Urna intended to discover some tangible truth about himself. No one, he knew,
would voluntarily tell him anything, even if they held the knowledge. He was a
tool for the Lux and the Lux wanted him just the way he was. Operational,
efficient, lethal.
    The truth Urna sought was probably impossible. Or if it was
real, it was likely out of reach.
    So what? Fuck it. He’d find it anyway. And he’d do it alone.
All these thoughts zipped through his brain in a heartbeat. A camera drone rose
up above the level of the fence, staring at Urna with its single green eye. He
smiled sweetly at it before he dropped off the far side.
    Alone, he reiterated mentally as he landed. Alone
meant, more than anything else, without Rune. Not that Urna wanted Rune’s
company. Or needed his help. And if he had needed that aid he would have been
out of luck. Nothing he could have done would’ve brought Rune along, he knew.

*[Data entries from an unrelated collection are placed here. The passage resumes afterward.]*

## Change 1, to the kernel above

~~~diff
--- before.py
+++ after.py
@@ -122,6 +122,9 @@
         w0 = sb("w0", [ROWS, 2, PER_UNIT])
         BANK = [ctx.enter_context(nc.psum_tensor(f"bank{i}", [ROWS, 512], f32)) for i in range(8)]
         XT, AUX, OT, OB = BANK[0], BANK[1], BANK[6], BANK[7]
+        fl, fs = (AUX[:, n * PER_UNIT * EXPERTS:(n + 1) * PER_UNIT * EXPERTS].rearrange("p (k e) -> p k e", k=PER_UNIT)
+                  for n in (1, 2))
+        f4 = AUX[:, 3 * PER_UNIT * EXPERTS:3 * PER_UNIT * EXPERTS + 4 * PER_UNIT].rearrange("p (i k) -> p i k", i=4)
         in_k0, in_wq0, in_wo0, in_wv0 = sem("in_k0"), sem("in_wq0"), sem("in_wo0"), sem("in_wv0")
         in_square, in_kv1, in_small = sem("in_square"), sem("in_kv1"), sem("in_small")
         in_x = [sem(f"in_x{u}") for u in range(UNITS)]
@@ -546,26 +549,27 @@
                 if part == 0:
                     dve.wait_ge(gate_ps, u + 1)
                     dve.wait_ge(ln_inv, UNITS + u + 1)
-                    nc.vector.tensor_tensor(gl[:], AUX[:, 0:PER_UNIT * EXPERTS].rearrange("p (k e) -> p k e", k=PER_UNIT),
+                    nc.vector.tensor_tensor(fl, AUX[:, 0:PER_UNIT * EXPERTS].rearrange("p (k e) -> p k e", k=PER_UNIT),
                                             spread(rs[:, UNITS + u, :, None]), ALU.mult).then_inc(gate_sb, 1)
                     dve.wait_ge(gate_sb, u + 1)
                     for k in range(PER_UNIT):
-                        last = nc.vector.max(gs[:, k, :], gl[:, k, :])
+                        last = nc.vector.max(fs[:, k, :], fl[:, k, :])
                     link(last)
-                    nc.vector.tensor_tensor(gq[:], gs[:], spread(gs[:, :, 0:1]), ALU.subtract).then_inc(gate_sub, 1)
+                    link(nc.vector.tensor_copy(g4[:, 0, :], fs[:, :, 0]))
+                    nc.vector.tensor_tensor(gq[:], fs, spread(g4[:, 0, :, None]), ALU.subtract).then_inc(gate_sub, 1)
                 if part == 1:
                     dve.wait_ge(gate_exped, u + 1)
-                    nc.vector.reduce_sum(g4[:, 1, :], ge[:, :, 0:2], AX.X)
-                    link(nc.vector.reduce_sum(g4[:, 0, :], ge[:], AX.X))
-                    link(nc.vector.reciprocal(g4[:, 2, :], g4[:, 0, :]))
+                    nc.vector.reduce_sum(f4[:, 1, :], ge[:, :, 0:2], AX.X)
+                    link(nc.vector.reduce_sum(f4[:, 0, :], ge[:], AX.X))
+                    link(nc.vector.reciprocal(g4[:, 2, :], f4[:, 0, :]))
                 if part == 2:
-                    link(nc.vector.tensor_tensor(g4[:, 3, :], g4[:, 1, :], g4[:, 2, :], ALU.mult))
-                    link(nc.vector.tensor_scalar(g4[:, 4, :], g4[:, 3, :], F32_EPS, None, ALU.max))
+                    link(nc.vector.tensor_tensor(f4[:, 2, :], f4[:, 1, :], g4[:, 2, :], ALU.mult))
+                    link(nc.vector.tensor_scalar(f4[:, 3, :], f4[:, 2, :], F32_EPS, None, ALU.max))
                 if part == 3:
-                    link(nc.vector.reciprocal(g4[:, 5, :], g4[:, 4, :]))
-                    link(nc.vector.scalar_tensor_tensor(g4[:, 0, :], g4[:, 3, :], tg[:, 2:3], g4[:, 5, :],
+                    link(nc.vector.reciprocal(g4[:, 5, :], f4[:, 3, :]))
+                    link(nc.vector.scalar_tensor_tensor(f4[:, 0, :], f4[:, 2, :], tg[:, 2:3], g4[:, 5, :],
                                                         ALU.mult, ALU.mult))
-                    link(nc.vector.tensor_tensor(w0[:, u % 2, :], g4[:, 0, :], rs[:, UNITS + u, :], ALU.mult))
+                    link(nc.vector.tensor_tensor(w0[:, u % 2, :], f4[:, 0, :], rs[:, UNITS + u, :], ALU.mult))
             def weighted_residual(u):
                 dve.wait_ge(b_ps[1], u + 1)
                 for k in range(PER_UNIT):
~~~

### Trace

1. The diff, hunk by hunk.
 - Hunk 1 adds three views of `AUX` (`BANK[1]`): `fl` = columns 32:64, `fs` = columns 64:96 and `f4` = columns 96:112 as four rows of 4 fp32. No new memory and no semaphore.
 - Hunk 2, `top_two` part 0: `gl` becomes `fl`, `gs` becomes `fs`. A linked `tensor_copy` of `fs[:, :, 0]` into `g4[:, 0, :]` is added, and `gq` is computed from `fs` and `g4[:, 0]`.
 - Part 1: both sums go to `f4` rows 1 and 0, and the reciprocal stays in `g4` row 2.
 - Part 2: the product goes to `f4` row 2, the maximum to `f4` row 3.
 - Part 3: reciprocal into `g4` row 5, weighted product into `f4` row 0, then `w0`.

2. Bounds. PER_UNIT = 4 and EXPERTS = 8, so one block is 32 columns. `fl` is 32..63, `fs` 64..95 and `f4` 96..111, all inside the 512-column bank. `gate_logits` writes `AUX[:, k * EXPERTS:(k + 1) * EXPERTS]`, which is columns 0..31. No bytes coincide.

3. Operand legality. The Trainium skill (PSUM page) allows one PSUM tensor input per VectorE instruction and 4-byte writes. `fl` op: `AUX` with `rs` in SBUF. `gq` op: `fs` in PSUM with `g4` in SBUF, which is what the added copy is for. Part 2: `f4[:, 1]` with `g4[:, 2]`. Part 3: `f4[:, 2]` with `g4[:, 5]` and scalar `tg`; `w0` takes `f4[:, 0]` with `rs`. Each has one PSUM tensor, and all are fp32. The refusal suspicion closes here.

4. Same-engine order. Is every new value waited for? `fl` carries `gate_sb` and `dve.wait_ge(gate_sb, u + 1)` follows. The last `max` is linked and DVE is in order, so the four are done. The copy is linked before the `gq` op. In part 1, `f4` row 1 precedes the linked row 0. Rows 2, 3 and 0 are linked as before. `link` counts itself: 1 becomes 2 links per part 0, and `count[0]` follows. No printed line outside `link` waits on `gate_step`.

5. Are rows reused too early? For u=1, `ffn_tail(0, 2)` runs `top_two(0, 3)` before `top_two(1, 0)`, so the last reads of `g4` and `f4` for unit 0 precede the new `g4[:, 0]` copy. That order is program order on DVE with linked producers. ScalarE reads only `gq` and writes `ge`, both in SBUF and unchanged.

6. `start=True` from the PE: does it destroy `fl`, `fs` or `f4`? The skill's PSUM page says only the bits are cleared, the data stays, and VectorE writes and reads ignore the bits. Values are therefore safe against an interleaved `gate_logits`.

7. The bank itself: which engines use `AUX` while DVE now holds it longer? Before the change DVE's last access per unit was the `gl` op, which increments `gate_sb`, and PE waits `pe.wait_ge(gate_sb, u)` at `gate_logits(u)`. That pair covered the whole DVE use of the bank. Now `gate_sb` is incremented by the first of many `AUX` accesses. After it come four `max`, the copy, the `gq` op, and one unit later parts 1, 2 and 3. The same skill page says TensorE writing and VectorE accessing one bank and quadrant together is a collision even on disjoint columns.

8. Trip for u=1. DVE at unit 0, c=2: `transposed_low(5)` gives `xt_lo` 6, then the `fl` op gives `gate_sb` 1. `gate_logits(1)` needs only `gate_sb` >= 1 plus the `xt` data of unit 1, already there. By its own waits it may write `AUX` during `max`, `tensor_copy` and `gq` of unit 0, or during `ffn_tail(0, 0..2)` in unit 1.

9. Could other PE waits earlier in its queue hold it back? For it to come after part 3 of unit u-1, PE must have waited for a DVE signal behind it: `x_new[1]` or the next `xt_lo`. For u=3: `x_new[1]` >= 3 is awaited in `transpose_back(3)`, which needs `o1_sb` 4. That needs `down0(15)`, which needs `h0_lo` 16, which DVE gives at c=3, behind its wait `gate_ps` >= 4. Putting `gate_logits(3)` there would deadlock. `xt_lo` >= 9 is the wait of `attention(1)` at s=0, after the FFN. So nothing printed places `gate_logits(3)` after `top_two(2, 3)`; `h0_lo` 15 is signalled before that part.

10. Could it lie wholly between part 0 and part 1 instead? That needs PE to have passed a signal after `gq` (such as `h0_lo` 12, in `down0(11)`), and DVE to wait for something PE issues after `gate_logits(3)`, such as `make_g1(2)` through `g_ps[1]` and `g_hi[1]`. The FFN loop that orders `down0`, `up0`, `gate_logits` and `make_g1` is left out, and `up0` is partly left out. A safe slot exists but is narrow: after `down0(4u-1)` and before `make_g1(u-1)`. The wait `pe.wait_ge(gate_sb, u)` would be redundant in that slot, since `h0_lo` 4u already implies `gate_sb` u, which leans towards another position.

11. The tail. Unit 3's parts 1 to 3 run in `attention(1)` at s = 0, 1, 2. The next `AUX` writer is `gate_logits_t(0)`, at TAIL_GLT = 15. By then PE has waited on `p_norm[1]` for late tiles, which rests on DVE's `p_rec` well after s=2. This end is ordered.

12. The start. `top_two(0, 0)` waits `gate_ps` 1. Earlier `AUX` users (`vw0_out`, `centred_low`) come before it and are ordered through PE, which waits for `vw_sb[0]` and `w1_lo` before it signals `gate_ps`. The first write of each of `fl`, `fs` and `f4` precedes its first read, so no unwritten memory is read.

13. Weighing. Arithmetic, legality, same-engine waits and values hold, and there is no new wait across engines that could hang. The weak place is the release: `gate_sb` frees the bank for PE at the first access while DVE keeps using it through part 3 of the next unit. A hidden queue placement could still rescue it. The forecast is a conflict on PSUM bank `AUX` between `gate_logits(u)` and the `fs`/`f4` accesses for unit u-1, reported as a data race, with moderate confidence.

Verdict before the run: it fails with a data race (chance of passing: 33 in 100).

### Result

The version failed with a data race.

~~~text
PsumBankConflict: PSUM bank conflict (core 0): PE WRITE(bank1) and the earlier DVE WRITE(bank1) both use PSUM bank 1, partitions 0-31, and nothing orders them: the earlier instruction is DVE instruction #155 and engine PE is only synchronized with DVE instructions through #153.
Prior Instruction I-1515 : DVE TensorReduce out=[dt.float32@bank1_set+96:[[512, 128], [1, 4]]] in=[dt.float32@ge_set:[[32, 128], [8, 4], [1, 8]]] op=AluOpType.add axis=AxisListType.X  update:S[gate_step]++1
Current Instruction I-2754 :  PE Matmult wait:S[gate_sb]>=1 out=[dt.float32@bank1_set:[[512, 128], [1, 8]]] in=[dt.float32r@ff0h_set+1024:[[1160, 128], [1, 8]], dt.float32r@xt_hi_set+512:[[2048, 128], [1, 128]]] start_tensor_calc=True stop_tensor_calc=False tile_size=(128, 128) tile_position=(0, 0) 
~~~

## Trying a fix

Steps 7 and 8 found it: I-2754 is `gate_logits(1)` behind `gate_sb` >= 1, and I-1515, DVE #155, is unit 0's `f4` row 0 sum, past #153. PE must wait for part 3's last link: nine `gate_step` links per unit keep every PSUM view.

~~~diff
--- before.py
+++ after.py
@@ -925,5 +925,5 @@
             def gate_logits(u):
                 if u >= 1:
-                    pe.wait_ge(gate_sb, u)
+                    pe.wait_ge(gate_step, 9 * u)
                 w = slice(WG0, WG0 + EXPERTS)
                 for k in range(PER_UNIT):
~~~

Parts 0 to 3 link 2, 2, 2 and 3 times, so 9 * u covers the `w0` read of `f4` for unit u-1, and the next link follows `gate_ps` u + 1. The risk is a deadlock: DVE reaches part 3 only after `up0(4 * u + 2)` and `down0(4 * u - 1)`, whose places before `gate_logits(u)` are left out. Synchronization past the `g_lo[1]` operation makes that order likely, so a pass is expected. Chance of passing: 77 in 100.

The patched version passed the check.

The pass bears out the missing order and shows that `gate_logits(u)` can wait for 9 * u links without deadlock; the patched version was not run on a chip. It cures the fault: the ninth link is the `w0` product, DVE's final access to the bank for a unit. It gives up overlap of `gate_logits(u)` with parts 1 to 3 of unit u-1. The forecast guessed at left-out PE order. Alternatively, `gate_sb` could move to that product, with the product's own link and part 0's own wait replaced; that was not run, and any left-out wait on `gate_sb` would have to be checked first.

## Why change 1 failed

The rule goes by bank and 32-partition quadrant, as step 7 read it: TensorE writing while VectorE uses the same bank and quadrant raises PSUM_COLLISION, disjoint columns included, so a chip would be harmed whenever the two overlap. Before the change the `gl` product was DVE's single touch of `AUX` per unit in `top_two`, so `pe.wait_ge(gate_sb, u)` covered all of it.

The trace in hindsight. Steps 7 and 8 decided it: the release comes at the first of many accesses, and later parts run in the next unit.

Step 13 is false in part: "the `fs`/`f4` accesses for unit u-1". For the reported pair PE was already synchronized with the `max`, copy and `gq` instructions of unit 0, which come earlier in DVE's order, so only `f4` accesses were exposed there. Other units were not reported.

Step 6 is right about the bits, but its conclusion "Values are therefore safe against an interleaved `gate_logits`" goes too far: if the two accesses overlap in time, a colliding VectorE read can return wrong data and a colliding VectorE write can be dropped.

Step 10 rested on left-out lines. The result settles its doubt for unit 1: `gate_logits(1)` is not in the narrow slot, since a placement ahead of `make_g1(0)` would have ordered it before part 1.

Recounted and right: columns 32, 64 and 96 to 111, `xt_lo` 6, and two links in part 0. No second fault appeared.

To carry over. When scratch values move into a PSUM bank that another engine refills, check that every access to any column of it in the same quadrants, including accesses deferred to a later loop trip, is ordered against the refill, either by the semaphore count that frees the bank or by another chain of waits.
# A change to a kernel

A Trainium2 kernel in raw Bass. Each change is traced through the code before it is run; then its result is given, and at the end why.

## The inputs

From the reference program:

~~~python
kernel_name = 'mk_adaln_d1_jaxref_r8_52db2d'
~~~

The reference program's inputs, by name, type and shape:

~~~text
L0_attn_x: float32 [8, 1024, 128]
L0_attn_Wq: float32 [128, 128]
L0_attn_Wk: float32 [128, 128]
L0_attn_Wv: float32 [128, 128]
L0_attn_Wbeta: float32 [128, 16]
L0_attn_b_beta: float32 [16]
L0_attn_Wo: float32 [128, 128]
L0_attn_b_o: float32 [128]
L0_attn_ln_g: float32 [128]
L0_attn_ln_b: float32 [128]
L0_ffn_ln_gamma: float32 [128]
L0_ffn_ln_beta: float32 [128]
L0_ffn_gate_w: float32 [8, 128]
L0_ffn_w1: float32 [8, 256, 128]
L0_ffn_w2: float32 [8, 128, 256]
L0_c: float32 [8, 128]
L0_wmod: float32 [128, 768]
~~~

He could have pleaded. He could have wept. It wouldn’t have mattered. Rune was
like the others. Full of the Lux.
    Full of poison.
    The last thought came unbidden. Whatever it meant, he knew
that Rune was irrevocably broken. The only semblance of a personality he had
came from Urna, surely. Borrowed emotional energy. Reactions to him more than
any original character. And if Urna had ever caught a glimpse of…something…in
Rune’s eyes that resembled genuine affection, it was surely precoital
excitement, nothing more. Urna felt unexpected bitterness tighten his throat.
What a creature for him to waste his love on.

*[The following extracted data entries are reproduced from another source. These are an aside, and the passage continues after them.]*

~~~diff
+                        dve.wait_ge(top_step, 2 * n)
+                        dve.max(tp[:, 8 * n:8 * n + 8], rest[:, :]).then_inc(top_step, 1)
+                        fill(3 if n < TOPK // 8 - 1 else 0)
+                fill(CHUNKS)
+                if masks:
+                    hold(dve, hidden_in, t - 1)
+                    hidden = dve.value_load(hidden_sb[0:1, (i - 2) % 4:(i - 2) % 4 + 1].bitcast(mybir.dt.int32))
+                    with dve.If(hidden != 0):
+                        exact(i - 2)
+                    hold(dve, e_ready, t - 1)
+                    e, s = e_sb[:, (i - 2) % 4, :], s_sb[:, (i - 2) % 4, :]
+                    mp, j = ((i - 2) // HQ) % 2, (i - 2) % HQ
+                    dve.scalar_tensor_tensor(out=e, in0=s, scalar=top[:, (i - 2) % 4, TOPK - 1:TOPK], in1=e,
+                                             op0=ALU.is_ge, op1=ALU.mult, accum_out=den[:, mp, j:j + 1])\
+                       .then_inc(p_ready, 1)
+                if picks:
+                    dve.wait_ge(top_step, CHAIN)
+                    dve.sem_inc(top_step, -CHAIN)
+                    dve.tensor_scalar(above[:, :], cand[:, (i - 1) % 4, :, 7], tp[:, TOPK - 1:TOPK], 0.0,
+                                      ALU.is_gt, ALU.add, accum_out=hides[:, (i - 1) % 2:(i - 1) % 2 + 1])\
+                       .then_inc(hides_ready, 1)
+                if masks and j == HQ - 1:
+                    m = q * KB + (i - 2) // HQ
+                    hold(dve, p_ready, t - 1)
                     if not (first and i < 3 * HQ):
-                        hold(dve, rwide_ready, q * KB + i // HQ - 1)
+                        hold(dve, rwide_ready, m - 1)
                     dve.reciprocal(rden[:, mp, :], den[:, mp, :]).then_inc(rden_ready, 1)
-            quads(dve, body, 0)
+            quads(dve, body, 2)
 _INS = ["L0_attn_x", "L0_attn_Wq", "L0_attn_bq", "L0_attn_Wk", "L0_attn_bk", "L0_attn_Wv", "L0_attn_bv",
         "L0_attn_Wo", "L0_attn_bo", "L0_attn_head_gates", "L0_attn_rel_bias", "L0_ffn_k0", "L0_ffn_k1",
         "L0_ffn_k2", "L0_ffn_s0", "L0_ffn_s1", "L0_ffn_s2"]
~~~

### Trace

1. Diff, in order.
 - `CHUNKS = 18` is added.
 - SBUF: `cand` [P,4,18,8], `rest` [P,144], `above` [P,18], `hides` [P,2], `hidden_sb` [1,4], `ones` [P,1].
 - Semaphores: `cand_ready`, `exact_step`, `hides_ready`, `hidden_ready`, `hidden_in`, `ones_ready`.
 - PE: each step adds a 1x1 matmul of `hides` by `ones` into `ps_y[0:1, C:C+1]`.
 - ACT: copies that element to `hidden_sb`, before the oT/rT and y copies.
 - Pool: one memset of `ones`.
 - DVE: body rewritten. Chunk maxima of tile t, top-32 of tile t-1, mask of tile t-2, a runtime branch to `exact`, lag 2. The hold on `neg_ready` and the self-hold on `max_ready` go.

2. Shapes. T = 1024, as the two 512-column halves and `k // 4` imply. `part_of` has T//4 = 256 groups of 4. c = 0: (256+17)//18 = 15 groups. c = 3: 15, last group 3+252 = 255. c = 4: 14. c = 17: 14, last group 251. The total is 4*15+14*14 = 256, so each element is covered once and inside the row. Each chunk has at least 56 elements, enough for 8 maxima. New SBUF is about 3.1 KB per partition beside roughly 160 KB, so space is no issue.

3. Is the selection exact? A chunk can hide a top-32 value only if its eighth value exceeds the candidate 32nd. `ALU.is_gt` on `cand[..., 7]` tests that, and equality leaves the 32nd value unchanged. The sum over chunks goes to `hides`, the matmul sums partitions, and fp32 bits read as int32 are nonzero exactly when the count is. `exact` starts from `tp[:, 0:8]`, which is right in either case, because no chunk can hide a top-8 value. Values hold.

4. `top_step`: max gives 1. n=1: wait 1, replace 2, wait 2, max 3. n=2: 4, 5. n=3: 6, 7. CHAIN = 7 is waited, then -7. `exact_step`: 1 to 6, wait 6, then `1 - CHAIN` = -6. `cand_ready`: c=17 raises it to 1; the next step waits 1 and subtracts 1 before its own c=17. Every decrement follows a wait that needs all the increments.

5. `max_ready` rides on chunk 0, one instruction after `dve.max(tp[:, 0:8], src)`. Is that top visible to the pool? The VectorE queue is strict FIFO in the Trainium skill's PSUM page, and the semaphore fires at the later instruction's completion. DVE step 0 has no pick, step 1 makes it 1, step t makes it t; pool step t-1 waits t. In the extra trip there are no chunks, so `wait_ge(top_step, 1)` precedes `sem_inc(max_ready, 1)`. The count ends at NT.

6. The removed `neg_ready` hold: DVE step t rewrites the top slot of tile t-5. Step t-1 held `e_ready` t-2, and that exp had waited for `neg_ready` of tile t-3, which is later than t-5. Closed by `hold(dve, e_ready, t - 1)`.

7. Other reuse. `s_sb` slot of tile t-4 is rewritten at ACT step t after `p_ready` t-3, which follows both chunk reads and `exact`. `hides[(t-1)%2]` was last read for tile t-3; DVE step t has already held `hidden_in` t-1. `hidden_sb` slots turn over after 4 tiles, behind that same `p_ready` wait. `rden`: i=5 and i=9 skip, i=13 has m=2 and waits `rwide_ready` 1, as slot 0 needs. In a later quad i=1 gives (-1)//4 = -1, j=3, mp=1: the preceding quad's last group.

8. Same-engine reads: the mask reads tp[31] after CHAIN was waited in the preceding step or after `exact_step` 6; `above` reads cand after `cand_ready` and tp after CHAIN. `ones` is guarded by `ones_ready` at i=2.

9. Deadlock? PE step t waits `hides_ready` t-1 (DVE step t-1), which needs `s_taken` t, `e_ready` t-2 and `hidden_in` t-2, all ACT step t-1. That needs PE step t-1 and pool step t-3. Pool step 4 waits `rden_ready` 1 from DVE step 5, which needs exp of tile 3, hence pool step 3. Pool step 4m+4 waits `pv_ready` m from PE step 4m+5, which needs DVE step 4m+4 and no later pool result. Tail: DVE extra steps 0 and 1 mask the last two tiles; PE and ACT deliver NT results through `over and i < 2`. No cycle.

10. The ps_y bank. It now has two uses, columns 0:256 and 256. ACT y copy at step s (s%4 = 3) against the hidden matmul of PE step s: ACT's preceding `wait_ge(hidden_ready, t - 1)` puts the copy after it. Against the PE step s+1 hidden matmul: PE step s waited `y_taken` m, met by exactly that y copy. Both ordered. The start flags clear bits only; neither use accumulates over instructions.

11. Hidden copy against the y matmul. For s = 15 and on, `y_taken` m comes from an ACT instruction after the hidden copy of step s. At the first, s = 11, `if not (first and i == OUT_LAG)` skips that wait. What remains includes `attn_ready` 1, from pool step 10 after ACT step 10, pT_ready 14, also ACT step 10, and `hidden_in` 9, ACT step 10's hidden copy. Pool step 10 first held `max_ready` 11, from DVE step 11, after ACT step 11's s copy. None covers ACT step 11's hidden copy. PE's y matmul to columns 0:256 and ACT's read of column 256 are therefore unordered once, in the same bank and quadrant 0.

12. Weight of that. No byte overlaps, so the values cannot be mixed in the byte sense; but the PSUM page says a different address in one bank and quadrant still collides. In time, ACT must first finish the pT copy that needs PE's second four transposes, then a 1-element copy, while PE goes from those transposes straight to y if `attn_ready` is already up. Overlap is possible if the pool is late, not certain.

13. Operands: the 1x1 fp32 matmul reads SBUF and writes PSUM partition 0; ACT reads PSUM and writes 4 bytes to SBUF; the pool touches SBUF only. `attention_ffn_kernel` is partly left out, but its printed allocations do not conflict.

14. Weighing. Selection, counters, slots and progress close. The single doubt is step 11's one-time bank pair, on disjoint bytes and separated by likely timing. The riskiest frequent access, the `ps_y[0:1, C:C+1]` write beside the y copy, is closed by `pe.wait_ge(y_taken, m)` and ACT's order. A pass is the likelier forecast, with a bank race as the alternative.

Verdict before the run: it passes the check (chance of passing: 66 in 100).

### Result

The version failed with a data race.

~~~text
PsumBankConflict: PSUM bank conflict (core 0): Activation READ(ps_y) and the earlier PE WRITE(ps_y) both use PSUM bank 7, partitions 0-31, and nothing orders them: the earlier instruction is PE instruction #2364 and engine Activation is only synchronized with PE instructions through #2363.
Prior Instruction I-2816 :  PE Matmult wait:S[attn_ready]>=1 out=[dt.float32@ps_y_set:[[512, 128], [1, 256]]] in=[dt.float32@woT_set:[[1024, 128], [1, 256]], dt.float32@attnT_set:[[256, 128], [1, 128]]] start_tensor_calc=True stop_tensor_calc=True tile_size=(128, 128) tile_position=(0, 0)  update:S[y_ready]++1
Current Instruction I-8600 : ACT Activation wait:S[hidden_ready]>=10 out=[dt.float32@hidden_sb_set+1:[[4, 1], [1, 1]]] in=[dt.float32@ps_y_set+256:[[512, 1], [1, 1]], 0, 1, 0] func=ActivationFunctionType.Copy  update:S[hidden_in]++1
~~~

    Too bad for him. Too bad for them both.
    Behind Urna the alarms started. But he had snatched up his
gun and was already fleeing the scene, running as only a Weapon could.

Chapter Four
     
    Even in the stony nowhere of the dankish Guard holding cell
Virge Temple could hear the alarms going crazy. Her two Interrogators—highly
ranked according to the multiple silver bands encircling their upper left arms,
both men humorless and cold-blooded—tried to ignore the klaxons. They’d been at
Virge for quite some while and she could feel her mental defenses starting to
turn to mush. They used simple repetition, asking the same questions again and
again with the most minor variations in wording. It was maddening.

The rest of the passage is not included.